[Start of section]

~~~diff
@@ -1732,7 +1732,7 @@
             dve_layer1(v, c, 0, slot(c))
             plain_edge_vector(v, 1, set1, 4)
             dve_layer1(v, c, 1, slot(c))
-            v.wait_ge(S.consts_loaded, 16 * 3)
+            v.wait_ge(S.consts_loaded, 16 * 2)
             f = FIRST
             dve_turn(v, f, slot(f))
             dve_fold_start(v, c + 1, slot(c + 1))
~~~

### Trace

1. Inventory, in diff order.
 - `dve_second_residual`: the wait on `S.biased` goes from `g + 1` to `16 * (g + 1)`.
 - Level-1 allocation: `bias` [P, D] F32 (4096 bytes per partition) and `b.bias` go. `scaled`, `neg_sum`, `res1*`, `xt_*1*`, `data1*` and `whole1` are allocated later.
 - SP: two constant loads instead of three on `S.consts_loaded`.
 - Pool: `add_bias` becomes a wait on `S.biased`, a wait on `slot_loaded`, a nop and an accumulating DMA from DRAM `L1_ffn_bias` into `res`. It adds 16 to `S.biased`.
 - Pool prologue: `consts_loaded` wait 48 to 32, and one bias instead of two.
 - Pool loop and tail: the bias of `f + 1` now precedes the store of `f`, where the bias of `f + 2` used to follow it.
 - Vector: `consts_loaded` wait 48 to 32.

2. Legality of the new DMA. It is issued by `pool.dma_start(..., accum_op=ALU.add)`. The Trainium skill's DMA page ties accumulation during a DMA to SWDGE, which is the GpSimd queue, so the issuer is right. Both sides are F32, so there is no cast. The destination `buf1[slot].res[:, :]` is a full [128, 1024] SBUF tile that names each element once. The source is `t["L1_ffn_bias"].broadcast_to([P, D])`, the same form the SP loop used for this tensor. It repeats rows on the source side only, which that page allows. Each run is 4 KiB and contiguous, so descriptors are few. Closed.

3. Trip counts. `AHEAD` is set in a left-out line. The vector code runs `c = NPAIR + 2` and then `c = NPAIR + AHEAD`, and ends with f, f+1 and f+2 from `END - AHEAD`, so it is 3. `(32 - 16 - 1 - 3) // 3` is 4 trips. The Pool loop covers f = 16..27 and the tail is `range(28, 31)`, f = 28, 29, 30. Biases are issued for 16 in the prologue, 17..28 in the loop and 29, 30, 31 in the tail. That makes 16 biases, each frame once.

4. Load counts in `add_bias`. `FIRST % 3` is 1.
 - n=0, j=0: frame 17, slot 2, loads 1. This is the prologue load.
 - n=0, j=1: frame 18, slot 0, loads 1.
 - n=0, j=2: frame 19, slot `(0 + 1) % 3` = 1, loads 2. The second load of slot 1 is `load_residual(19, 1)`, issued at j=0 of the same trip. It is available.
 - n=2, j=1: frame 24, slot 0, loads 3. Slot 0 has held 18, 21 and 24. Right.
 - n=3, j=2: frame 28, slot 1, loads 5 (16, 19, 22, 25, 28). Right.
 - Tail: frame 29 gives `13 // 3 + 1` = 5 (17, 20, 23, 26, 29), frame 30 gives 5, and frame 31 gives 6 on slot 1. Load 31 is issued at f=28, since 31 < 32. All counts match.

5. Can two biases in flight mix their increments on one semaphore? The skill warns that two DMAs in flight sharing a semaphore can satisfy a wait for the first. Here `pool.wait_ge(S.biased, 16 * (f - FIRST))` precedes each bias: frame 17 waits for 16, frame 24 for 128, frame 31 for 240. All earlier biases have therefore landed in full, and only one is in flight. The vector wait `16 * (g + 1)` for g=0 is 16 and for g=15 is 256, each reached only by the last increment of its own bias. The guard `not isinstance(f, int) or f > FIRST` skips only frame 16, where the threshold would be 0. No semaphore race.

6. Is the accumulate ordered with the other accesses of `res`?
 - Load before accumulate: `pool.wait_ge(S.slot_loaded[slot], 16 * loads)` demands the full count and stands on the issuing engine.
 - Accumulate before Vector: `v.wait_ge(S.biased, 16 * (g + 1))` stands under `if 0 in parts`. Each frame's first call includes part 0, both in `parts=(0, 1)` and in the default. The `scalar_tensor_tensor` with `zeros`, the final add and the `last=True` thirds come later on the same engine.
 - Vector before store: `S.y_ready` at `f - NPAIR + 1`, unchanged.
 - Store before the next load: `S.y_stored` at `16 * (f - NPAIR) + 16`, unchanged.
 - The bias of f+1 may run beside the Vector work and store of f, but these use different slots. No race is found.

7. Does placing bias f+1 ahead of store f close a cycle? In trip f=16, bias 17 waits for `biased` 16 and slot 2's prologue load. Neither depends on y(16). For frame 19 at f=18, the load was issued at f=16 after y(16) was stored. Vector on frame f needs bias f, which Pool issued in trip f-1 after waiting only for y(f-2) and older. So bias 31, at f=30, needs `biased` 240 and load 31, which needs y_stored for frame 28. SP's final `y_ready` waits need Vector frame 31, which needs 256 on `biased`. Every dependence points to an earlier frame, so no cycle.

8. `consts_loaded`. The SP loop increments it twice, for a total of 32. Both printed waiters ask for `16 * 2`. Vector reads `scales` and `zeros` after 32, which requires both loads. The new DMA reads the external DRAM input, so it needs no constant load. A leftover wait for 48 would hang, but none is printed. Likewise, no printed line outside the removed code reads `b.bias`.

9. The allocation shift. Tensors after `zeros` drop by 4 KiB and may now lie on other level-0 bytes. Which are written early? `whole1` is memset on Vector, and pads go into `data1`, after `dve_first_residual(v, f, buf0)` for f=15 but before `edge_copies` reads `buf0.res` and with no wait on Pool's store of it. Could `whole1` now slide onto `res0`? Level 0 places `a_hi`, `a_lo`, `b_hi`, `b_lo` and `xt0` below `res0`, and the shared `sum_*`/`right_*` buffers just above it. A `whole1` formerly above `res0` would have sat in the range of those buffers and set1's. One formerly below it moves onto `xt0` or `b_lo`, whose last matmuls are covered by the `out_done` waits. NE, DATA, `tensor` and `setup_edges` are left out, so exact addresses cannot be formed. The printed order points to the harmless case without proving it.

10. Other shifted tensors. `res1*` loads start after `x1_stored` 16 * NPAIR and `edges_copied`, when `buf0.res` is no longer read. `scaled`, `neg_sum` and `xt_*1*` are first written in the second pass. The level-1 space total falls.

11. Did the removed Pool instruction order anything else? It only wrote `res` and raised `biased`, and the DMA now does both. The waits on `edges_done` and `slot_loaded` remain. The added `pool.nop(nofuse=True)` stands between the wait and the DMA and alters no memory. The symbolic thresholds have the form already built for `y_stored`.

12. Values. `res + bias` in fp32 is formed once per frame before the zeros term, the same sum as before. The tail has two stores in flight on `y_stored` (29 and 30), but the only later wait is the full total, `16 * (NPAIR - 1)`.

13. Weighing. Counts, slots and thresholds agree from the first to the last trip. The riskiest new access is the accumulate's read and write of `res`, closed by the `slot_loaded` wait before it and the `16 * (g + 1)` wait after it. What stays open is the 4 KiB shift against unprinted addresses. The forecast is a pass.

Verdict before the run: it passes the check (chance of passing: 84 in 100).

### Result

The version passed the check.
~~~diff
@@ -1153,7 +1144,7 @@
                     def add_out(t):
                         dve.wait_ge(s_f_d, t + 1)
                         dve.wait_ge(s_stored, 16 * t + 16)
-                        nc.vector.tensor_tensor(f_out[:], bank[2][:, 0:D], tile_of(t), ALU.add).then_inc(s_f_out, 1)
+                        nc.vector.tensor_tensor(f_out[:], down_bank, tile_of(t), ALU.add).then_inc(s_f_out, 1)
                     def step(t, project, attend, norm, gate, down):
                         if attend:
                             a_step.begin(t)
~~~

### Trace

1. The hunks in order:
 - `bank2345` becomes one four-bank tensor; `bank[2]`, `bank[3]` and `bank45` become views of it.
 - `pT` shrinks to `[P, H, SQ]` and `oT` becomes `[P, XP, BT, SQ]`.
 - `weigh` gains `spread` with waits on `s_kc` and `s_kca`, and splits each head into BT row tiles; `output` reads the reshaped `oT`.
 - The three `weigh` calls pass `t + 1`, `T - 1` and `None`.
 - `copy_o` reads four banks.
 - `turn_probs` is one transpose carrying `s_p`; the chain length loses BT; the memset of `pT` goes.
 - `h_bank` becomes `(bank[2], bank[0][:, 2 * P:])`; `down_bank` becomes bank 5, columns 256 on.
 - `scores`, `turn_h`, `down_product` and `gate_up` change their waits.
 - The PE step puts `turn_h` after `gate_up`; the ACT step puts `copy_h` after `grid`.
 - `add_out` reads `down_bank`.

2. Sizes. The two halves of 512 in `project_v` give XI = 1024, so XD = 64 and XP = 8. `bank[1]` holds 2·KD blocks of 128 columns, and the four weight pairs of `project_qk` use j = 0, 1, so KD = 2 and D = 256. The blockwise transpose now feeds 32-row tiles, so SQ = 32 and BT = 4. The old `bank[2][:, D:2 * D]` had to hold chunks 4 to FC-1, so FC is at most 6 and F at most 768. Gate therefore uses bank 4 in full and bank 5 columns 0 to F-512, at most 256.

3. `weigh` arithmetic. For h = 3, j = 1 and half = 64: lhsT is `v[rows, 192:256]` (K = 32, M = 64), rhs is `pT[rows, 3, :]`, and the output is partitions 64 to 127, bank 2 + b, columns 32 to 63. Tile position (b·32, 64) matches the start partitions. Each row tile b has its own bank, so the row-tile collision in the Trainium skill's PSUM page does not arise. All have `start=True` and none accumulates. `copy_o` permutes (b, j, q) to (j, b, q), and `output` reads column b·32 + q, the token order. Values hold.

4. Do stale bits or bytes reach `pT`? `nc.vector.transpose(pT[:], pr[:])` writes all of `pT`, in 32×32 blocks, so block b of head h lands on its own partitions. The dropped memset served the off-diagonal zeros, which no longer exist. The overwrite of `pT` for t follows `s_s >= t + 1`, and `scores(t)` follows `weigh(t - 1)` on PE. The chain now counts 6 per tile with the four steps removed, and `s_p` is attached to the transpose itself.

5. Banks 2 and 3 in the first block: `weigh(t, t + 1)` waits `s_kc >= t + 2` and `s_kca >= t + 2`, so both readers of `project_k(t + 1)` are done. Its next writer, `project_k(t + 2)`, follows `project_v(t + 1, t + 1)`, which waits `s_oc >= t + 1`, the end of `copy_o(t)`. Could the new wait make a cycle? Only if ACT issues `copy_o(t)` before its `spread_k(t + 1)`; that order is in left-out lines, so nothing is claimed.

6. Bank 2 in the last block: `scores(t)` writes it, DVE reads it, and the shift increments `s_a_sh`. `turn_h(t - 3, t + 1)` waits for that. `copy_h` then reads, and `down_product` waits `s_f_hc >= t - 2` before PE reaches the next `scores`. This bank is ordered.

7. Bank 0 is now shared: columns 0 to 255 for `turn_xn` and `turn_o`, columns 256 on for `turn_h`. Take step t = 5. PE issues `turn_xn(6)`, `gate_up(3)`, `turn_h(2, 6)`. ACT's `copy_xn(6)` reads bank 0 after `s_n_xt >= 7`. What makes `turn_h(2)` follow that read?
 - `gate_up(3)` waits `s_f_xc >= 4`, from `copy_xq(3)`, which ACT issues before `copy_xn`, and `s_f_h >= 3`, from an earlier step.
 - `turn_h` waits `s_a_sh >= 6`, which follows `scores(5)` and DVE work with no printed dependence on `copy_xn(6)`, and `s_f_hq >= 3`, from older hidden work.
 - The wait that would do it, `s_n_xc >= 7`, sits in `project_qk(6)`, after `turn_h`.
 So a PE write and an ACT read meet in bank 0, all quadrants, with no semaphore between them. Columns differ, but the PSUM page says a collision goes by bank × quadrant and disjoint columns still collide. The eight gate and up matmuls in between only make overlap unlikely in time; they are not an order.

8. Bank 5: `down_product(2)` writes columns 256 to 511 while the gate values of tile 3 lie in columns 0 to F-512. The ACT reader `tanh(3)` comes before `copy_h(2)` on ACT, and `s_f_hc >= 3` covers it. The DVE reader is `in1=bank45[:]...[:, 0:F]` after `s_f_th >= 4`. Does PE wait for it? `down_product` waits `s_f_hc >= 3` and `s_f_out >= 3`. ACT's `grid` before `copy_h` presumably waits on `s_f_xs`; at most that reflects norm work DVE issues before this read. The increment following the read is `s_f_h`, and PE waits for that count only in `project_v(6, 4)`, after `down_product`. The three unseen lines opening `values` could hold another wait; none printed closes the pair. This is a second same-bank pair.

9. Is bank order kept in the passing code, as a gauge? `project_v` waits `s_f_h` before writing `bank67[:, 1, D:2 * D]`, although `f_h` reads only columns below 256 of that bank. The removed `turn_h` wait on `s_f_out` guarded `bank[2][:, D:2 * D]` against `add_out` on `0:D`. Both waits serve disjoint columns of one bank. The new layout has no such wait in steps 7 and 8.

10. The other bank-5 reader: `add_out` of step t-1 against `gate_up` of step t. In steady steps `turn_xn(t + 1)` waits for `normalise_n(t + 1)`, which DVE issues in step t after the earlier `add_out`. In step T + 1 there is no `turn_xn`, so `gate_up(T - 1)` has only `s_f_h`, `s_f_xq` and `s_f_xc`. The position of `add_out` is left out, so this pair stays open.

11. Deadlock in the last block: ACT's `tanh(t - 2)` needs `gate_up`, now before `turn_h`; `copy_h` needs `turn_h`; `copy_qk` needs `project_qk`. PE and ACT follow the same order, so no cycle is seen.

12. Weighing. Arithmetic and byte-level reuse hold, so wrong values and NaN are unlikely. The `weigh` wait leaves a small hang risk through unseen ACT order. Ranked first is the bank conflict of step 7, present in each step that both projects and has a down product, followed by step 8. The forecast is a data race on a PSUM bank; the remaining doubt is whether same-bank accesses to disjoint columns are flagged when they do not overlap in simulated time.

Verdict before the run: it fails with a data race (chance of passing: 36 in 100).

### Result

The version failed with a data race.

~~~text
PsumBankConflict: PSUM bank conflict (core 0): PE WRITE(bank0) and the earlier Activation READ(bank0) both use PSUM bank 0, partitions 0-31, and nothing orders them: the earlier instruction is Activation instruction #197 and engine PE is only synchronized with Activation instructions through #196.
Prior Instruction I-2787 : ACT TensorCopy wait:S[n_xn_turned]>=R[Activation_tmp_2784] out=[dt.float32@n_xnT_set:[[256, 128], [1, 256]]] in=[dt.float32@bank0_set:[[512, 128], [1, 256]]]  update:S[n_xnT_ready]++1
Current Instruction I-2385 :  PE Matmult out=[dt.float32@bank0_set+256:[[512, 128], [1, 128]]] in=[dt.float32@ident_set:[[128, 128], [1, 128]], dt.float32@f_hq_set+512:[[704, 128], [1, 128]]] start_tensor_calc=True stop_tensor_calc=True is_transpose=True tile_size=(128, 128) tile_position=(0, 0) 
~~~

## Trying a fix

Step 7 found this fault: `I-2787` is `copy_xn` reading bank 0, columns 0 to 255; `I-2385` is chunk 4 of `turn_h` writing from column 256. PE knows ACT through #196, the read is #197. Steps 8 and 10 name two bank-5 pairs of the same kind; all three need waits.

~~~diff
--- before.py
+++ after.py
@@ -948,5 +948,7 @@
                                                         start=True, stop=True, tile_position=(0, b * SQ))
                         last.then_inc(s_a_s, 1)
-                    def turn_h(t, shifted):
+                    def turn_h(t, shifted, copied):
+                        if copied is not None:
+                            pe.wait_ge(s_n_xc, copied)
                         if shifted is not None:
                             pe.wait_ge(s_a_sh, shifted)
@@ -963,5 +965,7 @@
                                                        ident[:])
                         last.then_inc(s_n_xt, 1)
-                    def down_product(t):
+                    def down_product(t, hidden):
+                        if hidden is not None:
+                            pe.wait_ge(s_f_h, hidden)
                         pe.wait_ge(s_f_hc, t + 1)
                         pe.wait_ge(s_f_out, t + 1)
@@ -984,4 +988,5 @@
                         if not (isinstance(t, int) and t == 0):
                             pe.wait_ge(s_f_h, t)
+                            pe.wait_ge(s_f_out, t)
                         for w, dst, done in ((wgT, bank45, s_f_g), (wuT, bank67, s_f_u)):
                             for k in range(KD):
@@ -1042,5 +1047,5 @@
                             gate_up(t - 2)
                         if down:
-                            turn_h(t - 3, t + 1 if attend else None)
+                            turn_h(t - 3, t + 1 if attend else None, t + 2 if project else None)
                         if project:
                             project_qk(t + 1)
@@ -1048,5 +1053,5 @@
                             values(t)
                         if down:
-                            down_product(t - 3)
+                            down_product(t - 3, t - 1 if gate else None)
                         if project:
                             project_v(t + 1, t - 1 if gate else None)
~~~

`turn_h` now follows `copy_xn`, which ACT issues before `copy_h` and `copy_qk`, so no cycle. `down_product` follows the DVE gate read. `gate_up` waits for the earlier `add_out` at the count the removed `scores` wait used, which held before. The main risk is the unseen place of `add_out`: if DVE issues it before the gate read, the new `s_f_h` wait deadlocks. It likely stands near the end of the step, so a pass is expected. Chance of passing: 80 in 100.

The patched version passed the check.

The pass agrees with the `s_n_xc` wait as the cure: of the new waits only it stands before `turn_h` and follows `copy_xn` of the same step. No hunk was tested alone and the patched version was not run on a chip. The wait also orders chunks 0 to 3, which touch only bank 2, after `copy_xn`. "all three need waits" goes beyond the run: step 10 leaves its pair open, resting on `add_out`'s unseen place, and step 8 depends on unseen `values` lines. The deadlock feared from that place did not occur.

[End of section]

• What you have to do: Lines to set down from above: the line with "- Pool loop", the line with "- n=3, j=2: frame", and every line between, each exactly as written.

• Answer to the problem:
 - Pool loop and tail: the bias of `f + 1` now precedes the store of `f`, where the bias of `f + 2` used to follow it.
 - Vector: `consts_loaded` wait 48 to 32.

2. Legality of the new DMA. It is issued by `pool.dma_start(..., accum_op=ALU.add)`. The Trainium skill's DMA page ties accumulation during a DMA to SWDGE, which is the GpSimd queue, so the issuer is right. Both sides are F32, so there is no cast. The destination `buf1[slot].res[:, :]` is a full [128, 1024] SBUF tile that names each element once. The source is `t["L1_ffn_bias"].broadcast_to([P, D])`, the same form the SP loop used for this tensor. It repeats rows on the source side only, which that page allows. Each run is 4 KiB and contiguous, so descriptors are few. Closed.

3. Trip counts. `AHEAD` is set in a left-out line. The vector code runs `c = NPAIR + 2` and then `c = NPAIR + AHEAD`, and ends with f, f+1 and f+2 from `END - AHEAD`, so it is 3. `(32 - 16 - 1 - 3) // 3` is 4 trips. The Pool loop covers f = 16..27 and the tail is `range(28, 31)`, f = 28, 29, 30. Biases are issued for 16 in the prologue, 17..28 in the loop and 29, 30, 31 in the tail. That makes 16 biases, each frame once.

4. Load counts in `add_bias`. `FIRST % 3` is 1.
 - n=0, j=0: frame 17, slot 2, loads 1. This is the prologue load.
 - n=0, j=1: frame 18, slot 0, loads 1.
 - n=0, j=2: frame 19, slot `(0 + 1) % 3` = 1, loads 2. The second load of slot 1 is `load_residual(19, 1)`, issued at j=0 of the same trip. It is available.
 - n=2, j=1: frame 24, slot 0, loads 3. Slot 0 has held 18, 21 and 24. Right.
 - n=3, j=2: frame 28, slot 1, loads 5 (16, 19, 22, 25, 28). Right.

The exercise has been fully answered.